It has been over a month since Elections’ 19 were conducted. All of us were eagerly waiting to know who will sit next on the Prime Minister’s chair. In the meantime, one of Springboard’s Data Science Career Track learners Pratik Singh decided to do a project on Analysing Indian Election Data.
Keep reading to learn about his experience as he describes it.
There is a famous quote by Aristotle which goes:
“For the things we have to learn before we can do them, we learn by doing them.”
In this blog post, I will elaborate my approach to analyzing Indian election data and present my bit of doing what I learned about data wrangling in pandas. This is not a full-fledged Election Prediction Exercise but a Data Wrangling exercise with minor elements of prediction. I have not incorporated Tweets/News/Speeches etc in my analysis. I used a few general facts and exponential decay insight focusing majorly on data wrangling using Pandas.
It was May of 2019 and discussions of Election were heavy in the Indian atmosphere. It was at the same time that I got interested in Election Data and revisited my pandas notebooks. While discussing it with my Springboard Mentor, I decided to take up a Data Wrangling exercise using historical election data to determine which party will win how many seats.
The Election Commission of India website was an obvious starting point for my data search phase. Data for every parliamentary election from 1998 is neatly presented in the xls format. The data even has a ‘POSITION’ column which signifies the position of candidate post result declaration. Though I was mainly concerned about the Winners (with POSITION=1), one can extend the analysis taking into account the runner-up as well.
Approach and Pandas usage:
Candidate Category is a driving factor in local elections but in National settings, that effect is diminished by the Party name and sometimes by a candidate’s public profile. So that is omitted in the analysis.
Exponential Decay refers to the fact that if a Party has won the election in previous Loksabha election, then it has been given a higher weight and the farther we move back in years, the weight given decreases exponentially(hence the term exponential decay).
For all other facts and insights, you can visit the GitHub Repo.
I started with learning Scrapy (which I will cover in another post), but that was too naive of me as the data was readily available. But having Scrapy as a skill helped me in my other projects.
Some other Pandas concepts used were Concatenation, working with MultiIndex, Pandas string Manipulation, Handling Duplicates, Pivoting, Merging, etc.I initially planned to use maps to display results but could not use it as I was too keen to publish the result on LinkedIn before the actual results were out and Map Display requires some knowledge of GeoPandas which I didn’t know back then. And yes, I was able to push results in the midnight of 23rd May 2019.

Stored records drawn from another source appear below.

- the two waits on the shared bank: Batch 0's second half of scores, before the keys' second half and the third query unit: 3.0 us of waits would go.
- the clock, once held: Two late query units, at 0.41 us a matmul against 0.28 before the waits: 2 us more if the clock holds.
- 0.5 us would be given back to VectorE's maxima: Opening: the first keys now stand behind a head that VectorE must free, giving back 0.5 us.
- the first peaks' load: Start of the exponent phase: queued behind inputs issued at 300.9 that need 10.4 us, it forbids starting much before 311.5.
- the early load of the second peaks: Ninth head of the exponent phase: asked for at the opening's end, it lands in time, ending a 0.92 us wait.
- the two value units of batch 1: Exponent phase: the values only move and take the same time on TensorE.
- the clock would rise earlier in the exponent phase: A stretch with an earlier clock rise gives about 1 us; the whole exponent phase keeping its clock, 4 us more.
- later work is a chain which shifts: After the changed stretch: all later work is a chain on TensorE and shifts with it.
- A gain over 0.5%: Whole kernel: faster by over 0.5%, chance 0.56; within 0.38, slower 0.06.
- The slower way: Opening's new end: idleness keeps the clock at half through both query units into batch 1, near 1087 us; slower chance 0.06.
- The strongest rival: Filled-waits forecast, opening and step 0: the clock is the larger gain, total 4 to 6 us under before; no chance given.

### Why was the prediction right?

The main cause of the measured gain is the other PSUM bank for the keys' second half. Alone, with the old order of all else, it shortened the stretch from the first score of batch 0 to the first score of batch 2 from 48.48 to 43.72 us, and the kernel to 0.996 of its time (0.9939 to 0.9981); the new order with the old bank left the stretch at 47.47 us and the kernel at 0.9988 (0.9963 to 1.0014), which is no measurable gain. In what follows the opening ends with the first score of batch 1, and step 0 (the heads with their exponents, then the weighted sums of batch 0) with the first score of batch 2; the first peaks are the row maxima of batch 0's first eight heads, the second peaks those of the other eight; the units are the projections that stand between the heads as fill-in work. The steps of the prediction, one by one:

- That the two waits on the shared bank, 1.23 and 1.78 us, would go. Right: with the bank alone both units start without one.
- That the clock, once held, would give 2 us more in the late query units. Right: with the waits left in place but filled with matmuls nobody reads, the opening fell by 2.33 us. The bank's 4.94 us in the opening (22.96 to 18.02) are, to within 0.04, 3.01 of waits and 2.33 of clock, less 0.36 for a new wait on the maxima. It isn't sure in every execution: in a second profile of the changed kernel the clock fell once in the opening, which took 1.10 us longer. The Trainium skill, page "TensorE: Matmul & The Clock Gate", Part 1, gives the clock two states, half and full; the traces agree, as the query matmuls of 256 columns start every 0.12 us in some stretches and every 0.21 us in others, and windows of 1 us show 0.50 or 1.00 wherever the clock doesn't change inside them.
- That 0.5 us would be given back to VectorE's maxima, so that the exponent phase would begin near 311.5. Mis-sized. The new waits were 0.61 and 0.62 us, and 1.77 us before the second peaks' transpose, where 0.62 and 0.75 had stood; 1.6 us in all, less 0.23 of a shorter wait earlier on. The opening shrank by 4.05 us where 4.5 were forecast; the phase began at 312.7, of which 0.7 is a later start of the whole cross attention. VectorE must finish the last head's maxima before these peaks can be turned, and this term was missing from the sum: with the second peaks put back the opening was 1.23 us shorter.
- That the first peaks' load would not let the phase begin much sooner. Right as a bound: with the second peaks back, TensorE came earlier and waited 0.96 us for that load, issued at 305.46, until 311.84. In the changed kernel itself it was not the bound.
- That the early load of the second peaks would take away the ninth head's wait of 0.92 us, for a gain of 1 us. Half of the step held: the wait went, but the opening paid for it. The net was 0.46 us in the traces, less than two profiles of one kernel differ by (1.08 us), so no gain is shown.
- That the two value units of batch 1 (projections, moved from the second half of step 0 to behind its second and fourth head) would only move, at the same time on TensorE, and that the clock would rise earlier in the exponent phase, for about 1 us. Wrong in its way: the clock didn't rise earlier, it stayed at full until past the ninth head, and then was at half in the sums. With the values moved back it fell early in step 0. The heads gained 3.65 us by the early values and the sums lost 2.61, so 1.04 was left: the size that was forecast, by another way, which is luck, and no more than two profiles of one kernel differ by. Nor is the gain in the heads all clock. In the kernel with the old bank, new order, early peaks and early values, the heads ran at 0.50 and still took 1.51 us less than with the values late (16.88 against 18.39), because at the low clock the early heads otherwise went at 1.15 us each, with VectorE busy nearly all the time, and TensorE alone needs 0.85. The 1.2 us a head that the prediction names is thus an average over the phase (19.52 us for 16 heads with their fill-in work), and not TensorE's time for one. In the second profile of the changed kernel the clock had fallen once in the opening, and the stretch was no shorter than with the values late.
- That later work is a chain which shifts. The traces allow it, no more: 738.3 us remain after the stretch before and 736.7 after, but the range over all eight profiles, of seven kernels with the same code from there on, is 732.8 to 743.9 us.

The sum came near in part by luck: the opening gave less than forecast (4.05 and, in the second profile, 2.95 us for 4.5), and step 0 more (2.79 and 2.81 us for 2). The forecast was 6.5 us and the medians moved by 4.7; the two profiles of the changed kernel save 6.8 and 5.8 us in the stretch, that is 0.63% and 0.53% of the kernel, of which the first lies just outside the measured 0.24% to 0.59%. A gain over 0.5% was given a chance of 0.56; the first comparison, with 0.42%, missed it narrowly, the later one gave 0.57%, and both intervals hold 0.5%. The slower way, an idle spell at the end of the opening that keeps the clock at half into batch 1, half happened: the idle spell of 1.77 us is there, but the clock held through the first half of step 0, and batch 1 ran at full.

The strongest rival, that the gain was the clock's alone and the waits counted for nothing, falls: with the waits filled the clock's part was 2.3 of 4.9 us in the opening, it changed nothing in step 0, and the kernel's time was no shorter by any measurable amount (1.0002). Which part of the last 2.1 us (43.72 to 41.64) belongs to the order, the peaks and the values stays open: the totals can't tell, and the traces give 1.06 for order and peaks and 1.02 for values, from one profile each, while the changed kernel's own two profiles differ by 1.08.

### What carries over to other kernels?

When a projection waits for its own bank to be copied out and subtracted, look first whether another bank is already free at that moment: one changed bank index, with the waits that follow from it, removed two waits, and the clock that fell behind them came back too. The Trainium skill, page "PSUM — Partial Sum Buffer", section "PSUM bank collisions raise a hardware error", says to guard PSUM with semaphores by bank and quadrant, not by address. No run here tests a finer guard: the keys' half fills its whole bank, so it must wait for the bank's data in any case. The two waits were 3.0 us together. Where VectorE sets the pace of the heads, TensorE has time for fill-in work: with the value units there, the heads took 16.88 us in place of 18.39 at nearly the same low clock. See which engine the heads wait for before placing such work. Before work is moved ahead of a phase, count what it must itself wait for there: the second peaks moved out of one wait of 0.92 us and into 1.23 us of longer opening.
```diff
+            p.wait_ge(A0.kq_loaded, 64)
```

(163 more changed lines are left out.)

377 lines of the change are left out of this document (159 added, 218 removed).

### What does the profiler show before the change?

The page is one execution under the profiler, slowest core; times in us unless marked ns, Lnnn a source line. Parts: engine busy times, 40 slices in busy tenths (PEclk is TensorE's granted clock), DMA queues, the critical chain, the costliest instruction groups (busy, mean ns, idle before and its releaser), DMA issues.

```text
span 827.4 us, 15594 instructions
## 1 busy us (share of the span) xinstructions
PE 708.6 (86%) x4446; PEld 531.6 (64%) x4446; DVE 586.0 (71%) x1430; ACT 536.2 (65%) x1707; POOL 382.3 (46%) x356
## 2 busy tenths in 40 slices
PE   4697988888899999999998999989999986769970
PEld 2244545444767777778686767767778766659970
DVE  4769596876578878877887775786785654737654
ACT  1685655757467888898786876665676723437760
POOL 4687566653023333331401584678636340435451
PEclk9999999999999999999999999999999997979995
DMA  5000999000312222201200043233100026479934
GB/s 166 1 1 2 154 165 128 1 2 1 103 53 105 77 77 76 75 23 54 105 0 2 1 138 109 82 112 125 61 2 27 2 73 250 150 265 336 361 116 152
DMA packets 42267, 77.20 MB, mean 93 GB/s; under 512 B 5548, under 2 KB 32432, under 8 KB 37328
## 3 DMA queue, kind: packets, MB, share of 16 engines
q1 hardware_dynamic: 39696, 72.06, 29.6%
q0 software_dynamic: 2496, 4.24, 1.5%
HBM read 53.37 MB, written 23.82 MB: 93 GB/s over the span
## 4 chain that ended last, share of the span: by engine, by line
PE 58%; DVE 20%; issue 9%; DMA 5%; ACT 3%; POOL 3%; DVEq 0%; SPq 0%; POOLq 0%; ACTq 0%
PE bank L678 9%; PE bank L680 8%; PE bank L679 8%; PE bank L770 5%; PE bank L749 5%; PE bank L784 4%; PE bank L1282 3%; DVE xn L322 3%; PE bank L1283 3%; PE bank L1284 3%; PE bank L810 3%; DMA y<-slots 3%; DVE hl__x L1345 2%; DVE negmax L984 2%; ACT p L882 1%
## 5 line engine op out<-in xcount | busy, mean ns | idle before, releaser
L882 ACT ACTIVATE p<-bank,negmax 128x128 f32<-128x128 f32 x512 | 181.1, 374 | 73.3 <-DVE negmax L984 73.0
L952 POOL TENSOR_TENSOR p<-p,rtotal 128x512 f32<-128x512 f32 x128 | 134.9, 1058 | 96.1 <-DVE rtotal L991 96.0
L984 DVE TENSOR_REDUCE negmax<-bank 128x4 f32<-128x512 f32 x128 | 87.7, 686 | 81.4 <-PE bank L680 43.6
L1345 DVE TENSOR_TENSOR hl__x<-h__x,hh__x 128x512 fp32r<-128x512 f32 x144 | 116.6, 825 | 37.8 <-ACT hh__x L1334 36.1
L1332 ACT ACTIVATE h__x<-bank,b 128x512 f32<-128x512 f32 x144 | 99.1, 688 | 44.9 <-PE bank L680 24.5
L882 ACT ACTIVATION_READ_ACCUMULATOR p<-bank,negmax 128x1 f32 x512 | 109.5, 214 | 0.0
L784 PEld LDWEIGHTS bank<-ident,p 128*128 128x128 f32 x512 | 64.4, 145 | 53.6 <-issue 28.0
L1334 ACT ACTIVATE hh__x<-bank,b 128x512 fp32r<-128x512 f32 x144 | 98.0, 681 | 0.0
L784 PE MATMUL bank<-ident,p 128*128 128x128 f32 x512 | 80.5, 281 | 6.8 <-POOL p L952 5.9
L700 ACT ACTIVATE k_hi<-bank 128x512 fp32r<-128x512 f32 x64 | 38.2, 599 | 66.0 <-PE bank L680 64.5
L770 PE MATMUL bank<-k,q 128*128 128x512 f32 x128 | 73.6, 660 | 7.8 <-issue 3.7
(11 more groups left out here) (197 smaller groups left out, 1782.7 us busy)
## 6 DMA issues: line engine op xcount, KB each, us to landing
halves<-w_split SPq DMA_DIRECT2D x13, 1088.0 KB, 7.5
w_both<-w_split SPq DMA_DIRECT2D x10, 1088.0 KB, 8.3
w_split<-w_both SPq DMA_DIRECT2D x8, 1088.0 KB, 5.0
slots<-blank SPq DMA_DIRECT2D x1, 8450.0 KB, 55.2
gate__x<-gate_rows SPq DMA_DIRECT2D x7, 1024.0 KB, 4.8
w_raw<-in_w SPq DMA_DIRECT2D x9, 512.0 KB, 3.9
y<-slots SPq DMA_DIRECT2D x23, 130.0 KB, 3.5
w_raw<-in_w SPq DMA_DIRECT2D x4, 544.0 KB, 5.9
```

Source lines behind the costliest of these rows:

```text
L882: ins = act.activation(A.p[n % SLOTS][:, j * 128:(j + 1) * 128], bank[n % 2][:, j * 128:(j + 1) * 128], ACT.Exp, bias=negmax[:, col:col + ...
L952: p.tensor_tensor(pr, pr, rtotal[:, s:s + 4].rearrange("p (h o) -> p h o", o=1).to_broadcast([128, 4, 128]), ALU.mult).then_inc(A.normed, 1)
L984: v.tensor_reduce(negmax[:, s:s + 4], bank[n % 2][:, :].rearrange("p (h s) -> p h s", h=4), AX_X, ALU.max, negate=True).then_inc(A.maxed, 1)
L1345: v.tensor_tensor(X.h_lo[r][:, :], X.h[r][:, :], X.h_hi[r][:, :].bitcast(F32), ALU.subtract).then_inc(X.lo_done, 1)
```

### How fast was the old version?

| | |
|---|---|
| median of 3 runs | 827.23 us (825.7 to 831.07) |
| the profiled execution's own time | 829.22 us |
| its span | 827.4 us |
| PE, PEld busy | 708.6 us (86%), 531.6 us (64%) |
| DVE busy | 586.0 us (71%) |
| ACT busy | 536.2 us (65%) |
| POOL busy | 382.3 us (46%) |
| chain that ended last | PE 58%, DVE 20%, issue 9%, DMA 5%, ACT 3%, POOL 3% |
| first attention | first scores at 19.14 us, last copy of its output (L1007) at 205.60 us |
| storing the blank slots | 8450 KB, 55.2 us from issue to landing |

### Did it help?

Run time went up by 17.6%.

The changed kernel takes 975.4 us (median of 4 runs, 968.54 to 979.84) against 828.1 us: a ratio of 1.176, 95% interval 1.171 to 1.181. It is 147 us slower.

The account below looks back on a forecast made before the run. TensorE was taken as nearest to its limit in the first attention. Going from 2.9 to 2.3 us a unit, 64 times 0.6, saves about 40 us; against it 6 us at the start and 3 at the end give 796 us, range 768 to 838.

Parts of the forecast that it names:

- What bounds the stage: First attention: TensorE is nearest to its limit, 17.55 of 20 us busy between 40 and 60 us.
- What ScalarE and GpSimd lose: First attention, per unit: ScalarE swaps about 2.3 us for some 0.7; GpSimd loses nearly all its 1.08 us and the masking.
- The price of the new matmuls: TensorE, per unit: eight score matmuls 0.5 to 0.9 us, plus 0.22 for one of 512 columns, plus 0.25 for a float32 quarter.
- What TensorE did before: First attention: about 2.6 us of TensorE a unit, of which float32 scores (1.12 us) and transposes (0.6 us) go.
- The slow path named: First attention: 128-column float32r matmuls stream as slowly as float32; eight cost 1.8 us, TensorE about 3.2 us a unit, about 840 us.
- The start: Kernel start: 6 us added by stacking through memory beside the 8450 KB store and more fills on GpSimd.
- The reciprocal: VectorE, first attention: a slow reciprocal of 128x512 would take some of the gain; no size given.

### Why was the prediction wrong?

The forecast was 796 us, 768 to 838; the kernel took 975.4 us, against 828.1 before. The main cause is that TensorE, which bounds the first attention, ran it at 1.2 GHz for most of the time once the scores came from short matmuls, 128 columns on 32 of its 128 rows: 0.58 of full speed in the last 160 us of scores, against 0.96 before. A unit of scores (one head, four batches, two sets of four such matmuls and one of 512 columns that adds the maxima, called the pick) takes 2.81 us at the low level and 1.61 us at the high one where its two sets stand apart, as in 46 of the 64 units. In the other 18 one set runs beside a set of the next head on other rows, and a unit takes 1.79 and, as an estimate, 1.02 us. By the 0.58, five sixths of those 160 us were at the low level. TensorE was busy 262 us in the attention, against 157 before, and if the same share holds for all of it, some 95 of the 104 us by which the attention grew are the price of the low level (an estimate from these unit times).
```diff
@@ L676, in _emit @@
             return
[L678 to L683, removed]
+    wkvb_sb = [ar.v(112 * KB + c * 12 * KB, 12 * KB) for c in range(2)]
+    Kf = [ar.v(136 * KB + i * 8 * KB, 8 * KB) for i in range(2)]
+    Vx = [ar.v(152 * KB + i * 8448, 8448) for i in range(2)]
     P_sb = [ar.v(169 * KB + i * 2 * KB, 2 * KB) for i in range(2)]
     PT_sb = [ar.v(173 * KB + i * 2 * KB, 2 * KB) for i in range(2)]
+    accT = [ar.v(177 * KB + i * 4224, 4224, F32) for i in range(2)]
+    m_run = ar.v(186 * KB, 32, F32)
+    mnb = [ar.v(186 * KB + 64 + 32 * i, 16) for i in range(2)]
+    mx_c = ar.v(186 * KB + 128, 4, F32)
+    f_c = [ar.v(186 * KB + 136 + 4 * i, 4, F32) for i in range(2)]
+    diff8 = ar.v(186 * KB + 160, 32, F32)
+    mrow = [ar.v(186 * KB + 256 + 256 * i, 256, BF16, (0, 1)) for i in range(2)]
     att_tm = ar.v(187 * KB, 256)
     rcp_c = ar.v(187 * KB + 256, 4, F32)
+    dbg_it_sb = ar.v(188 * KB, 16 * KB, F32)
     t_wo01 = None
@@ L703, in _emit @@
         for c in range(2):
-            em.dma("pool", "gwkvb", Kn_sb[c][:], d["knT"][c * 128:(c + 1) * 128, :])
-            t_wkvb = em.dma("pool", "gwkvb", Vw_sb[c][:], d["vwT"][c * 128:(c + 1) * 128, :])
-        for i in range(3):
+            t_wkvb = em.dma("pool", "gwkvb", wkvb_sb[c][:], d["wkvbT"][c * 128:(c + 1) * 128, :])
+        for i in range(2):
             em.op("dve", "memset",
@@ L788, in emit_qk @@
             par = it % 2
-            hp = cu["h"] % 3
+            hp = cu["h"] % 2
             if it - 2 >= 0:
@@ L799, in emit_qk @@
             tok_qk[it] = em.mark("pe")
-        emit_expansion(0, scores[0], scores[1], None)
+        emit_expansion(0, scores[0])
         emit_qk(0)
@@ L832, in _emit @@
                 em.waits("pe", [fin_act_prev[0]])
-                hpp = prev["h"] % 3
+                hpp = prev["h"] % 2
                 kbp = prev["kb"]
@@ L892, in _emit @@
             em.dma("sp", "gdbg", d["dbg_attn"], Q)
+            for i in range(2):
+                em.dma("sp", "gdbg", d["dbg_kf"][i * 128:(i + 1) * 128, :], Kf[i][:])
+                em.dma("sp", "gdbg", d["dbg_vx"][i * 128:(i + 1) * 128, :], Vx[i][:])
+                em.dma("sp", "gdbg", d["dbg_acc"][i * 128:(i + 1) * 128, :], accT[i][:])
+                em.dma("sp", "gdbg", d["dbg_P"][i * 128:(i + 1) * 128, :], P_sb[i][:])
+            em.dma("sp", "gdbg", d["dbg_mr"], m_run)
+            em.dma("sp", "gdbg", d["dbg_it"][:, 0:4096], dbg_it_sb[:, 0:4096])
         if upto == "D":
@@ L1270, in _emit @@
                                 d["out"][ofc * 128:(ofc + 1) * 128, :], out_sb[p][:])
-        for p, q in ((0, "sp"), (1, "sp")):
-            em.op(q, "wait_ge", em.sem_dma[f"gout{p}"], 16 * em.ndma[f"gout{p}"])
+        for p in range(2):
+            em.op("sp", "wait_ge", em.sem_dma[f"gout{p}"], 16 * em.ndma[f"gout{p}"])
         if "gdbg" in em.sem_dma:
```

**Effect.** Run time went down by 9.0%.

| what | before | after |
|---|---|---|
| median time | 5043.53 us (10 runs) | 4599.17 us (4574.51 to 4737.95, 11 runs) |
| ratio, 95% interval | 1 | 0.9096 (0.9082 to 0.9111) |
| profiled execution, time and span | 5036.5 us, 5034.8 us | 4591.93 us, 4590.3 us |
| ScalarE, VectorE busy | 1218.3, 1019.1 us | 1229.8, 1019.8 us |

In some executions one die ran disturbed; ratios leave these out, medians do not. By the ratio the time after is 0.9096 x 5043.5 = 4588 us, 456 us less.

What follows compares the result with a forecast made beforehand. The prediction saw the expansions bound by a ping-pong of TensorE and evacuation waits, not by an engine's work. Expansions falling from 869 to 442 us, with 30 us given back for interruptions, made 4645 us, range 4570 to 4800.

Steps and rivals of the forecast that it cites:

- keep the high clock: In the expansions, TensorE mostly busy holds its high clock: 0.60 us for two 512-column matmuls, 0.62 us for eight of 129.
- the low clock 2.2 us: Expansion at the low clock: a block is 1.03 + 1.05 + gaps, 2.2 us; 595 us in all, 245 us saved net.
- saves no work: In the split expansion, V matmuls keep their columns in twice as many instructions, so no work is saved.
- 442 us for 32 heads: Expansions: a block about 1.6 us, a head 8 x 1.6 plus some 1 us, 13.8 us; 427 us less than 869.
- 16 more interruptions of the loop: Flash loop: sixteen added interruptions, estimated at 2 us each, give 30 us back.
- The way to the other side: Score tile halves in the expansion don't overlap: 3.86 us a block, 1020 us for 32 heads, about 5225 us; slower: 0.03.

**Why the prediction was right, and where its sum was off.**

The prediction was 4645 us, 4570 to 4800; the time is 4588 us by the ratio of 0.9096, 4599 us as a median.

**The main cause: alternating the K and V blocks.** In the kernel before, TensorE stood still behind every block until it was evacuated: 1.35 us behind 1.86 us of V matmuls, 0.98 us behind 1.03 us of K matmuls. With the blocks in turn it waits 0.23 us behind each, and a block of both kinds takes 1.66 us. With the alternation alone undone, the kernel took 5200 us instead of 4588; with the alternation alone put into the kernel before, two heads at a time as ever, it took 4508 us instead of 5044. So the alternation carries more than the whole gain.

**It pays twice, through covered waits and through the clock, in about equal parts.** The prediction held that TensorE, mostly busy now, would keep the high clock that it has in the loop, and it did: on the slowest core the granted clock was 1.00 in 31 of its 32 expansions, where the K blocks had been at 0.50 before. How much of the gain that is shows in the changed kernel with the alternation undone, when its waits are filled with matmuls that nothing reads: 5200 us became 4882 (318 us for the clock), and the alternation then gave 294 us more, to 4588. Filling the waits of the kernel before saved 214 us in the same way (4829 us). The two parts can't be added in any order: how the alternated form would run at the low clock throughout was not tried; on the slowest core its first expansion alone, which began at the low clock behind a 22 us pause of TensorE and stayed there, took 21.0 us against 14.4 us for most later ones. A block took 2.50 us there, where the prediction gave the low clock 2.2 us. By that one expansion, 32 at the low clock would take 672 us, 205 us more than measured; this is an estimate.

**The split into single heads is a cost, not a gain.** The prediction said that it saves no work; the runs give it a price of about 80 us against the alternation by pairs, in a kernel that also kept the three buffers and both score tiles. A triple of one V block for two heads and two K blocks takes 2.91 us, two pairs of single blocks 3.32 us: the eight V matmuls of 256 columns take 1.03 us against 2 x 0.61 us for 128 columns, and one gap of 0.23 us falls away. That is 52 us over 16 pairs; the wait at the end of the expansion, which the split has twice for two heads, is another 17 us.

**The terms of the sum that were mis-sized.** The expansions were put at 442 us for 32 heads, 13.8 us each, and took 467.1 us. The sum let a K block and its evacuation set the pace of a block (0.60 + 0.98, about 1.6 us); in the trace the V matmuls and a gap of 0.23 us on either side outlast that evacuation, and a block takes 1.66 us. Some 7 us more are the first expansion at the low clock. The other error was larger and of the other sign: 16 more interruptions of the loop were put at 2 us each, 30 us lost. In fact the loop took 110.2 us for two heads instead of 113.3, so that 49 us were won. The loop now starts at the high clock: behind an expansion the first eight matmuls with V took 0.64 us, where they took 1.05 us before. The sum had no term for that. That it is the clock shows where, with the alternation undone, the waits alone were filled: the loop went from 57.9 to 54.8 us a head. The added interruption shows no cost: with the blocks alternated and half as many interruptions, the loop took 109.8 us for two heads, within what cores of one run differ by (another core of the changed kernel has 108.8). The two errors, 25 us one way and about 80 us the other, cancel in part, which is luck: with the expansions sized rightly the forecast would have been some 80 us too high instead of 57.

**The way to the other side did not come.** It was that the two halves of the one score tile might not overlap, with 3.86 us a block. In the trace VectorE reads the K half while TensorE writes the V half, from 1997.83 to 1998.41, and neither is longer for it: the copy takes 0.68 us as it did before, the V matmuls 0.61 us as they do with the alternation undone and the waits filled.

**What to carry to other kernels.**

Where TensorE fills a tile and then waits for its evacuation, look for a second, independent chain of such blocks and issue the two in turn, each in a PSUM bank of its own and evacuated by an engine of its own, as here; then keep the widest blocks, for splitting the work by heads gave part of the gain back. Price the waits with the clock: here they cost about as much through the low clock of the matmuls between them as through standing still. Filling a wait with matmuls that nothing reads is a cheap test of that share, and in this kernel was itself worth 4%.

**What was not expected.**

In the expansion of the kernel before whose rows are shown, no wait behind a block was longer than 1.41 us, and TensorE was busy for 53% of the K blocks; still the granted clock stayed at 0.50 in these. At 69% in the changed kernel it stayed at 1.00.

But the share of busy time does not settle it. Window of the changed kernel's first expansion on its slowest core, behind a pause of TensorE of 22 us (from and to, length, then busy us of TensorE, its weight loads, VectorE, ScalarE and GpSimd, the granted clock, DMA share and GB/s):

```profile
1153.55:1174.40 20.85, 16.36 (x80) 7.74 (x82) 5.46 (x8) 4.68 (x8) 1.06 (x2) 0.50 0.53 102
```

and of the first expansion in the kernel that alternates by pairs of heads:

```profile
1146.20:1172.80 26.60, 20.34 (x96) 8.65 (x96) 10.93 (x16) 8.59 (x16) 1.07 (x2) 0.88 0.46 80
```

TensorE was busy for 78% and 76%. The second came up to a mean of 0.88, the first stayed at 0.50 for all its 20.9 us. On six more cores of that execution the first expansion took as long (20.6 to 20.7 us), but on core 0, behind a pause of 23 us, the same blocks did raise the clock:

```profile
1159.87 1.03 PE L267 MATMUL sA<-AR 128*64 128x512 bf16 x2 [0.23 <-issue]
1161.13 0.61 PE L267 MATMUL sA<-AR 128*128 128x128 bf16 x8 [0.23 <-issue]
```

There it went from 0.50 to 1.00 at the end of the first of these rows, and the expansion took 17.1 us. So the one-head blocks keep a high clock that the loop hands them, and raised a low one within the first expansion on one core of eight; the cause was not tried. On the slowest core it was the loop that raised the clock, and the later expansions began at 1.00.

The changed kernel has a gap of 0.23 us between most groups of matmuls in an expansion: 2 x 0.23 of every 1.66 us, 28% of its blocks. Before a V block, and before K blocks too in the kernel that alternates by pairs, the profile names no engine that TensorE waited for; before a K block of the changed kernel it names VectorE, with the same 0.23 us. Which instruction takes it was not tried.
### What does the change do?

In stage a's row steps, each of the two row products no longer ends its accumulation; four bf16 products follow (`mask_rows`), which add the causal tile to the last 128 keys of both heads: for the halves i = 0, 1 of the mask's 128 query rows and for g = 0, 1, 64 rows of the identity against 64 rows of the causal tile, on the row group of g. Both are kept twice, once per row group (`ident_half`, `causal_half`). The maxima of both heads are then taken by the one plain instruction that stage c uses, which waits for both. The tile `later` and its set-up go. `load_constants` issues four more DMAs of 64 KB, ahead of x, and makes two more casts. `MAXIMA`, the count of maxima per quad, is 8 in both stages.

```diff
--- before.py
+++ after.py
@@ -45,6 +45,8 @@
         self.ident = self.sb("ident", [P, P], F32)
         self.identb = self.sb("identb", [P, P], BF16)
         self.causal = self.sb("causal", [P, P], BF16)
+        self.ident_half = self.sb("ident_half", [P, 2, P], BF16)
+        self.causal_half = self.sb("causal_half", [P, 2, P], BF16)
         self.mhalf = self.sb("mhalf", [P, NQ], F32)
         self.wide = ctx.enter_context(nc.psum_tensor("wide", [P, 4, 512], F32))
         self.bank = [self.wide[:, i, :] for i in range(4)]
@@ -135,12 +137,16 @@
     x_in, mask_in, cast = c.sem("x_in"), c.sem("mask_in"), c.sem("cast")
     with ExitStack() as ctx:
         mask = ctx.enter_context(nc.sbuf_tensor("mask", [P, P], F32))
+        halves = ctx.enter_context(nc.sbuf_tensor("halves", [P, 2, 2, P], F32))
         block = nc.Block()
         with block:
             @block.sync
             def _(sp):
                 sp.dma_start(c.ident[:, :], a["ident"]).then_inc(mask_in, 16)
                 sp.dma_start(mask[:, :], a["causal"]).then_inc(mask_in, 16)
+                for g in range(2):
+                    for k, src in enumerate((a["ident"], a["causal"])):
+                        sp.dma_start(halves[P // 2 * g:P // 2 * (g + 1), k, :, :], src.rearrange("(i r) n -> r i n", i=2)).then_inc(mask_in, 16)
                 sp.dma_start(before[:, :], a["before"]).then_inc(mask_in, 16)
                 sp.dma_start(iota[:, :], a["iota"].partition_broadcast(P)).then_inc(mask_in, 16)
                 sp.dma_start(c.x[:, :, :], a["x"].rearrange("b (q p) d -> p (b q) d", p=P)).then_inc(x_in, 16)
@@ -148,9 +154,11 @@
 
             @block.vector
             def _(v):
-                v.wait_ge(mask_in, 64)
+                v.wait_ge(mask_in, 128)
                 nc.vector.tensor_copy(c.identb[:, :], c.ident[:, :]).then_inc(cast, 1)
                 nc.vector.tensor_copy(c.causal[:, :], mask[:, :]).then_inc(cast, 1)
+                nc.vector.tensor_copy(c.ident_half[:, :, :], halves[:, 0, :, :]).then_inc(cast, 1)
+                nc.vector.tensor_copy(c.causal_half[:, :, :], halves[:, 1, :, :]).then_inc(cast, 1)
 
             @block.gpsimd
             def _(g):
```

The final result can be viewed on the GitHub Repo, I have listed only BJP and some of its allies here:
BJP 244.0/ ADMK 28.0/ BJD 17.0/ SHS 15.0/ JD(U) 5.0/ SAD 5.0/
In an Applied Machine Learning lecture of Columbia University, Andreas Mueller (one of the core developers of the scikit-learn) explains how a naive task such a missing value imputation in a real world scenario can leave you perplexed.
The real world data can be very intimidating. And that’s the reason behind my expedition to DO what I LEARN with real-world data.
So my advice to fellow learners, whatever is that you are learning, just be a Lannister and pay your debt to the Data World by applying that learning and let others learn from it. However small the project be, just remember there is always someone who can benefit from your work.